DDR2 SDRAM burst their data in groups of four or eight. The burst length is configured by the memory controller in the mode register. In Figure 4, the burst lengths are four for the read and write commands.

A typical read-data sequence starts with an activate command, opening a row in a specific bank. Next, one or more reads are completed on columns in the opened row. Finally, the row is closed by a precharge command. A typical write sequence starts with an activate command opening a row in a specific bank. Next, one or more writes are completed on columns in the opened row. Again, the row is closed by a precharge command. By using a listing window you can quickly check the SDRAM for correct operation such as commands sequences, commands timing, burst length, and correct data.

Time-stamp considerations
A perfect DDR2-533 SDRAM clock period is 3.752 ns. For this example, the DDR2-533 SDRAM clock period is 3.744 ns. The logic analyzer used has a high-resolution timing of 125 ps and therefore the logic analyzer's time-stamp resolution is 125 ps. Hence, the time stamp between the state acquisitions is usually 3.750 ns. Sometimes it'll be 125 ps less (3.625 ns) or greater (3.875 ns). The time-stamp reference is from the previous displayed sample.
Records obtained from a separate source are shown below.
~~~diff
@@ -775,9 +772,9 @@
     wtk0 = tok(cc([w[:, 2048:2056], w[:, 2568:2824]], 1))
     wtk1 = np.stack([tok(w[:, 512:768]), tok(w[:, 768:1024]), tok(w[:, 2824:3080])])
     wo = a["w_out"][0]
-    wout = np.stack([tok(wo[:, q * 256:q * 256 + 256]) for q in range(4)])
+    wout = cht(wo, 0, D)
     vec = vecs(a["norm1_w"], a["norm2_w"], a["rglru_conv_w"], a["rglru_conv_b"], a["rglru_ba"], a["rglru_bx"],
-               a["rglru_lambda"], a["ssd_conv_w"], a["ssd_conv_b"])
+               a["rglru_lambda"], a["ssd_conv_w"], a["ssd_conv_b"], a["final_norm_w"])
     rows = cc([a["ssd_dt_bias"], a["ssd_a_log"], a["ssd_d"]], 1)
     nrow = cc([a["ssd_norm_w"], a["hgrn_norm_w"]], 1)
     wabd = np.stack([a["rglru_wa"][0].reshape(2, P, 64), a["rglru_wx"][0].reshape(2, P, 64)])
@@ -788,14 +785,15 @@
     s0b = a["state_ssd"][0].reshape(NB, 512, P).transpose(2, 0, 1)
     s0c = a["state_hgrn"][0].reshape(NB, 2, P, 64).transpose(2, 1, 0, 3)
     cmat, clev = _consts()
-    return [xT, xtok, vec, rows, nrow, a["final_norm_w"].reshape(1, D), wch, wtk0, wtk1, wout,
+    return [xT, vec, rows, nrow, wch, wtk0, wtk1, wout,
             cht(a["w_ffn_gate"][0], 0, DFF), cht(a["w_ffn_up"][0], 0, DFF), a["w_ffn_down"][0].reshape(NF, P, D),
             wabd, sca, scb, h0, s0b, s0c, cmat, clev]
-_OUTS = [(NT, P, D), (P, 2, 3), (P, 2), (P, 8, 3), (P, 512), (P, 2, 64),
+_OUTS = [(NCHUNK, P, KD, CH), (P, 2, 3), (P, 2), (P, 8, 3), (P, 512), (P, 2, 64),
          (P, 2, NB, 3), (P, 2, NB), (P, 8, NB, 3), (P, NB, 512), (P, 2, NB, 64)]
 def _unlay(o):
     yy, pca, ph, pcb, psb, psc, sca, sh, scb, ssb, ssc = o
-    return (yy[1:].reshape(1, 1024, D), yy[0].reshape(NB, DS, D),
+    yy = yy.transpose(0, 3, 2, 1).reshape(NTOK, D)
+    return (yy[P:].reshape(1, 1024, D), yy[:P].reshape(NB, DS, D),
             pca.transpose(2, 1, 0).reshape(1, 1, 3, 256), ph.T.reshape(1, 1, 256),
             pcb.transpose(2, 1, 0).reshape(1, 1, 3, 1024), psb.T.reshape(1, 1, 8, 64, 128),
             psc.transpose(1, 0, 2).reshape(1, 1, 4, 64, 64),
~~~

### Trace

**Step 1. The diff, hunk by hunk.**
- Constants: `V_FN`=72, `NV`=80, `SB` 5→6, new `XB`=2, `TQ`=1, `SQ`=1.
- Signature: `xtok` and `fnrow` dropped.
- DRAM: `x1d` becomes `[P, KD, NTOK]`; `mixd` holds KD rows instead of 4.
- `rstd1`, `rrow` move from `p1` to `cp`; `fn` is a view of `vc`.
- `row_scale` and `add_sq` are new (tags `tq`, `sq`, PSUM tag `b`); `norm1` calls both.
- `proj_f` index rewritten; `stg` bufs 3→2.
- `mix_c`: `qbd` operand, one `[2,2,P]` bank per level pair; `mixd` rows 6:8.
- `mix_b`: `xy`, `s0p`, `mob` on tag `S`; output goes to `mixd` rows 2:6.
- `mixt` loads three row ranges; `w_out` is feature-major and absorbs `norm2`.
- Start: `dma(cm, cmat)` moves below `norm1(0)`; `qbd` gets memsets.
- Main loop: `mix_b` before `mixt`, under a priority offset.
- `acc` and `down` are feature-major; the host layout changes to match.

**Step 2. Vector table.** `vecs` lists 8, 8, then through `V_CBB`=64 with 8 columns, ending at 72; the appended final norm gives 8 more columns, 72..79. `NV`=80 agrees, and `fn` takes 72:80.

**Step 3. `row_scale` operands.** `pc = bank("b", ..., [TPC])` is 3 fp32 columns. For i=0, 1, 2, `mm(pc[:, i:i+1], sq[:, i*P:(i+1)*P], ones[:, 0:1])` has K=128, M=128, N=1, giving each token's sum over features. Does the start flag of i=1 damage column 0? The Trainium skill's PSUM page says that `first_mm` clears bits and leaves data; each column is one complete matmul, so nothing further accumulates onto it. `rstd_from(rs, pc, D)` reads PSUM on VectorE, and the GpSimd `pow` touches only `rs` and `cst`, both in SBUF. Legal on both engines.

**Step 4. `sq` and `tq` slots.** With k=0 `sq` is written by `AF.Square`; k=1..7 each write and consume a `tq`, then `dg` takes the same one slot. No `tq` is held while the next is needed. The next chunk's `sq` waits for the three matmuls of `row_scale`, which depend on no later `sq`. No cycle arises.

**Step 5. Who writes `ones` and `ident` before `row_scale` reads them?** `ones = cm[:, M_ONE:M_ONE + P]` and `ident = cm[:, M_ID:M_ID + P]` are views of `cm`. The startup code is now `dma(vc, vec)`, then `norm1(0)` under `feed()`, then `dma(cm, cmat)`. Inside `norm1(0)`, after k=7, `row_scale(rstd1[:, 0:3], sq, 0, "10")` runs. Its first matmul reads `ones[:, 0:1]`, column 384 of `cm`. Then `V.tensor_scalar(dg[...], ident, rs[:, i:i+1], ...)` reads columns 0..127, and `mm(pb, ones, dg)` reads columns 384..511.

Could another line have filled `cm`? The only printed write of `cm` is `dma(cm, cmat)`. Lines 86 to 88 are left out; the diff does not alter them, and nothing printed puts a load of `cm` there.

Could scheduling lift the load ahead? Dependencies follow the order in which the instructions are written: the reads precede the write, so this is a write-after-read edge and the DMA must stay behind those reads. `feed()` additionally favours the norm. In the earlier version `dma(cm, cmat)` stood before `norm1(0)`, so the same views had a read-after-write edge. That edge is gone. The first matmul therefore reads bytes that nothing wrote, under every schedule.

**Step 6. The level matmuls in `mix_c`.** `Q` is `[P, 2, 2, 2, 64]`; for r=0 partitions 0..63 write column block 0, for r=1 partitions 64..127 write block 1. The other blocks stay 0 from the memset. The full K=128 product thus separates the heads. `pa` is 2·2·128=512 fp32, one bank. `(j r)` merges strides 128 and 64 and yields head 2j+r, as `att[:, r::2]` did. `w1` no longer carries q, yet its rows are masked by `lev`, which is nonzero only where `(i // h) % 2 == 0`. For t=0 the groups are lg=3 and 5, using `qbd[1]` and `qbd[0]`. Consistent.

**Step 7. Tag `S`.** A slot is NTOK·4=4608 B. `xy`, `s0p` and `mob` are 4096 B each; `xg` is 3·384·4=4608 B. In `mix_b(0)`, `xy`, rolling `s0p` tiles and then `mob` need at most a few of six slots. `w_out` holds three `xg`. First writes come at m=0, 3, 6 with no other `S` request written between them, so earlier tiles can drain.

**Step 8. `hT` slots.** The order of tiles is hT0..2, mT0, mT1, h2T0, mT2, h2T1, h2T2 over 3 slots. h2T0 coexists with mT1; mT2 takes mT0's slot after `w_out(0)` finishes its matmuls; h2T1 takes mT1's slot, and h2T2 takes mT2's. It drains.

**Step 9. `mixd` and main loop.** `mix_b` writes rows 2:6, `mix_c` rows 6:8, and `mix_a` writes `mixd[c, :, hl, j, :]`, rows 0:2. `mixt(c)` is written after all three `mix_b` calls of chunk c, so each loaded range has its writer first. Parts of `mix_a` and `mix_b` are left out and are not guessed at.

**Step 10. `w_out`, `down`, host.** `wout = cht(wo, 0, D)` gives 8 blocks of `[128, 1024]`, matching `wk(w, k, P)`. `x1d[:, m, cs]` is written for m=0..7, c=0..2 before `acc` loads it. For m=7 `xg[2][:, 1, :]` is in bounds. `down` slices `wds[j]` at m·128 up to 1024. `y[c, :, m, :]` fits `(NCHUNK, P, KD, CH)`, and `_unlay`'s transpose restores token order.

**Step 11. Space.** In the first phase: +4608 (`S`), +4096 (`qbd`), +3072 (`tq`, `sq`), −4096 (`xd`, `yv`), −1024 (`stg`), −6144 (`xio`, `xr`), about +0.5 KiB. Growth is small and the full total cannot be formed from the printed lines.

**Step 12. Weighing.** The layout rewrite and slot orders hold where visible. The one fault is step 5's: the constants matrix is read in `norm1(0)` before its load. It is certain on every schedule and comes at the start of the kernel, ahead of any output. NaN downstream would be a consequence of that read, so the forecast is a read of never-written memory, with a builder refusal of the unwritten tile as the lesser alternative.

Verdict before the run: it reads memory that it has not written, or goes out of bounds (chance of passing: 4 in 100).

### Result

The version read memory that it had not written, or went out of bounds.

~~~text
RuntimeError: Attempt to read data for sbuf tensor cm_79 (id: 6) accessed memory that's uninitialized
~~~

You can select the time-stamp reference to a previous displayed sample, system trigger, cursor one, cursor two, or have it show absolute time.

Selective clocking stores DDR2 SDRAM data when commands are present and for 13 clock cycles after column-address assertion, resulting in more bus-cycle activity and fewer idle cycles being stored in the logic analyzer's acquisition memory.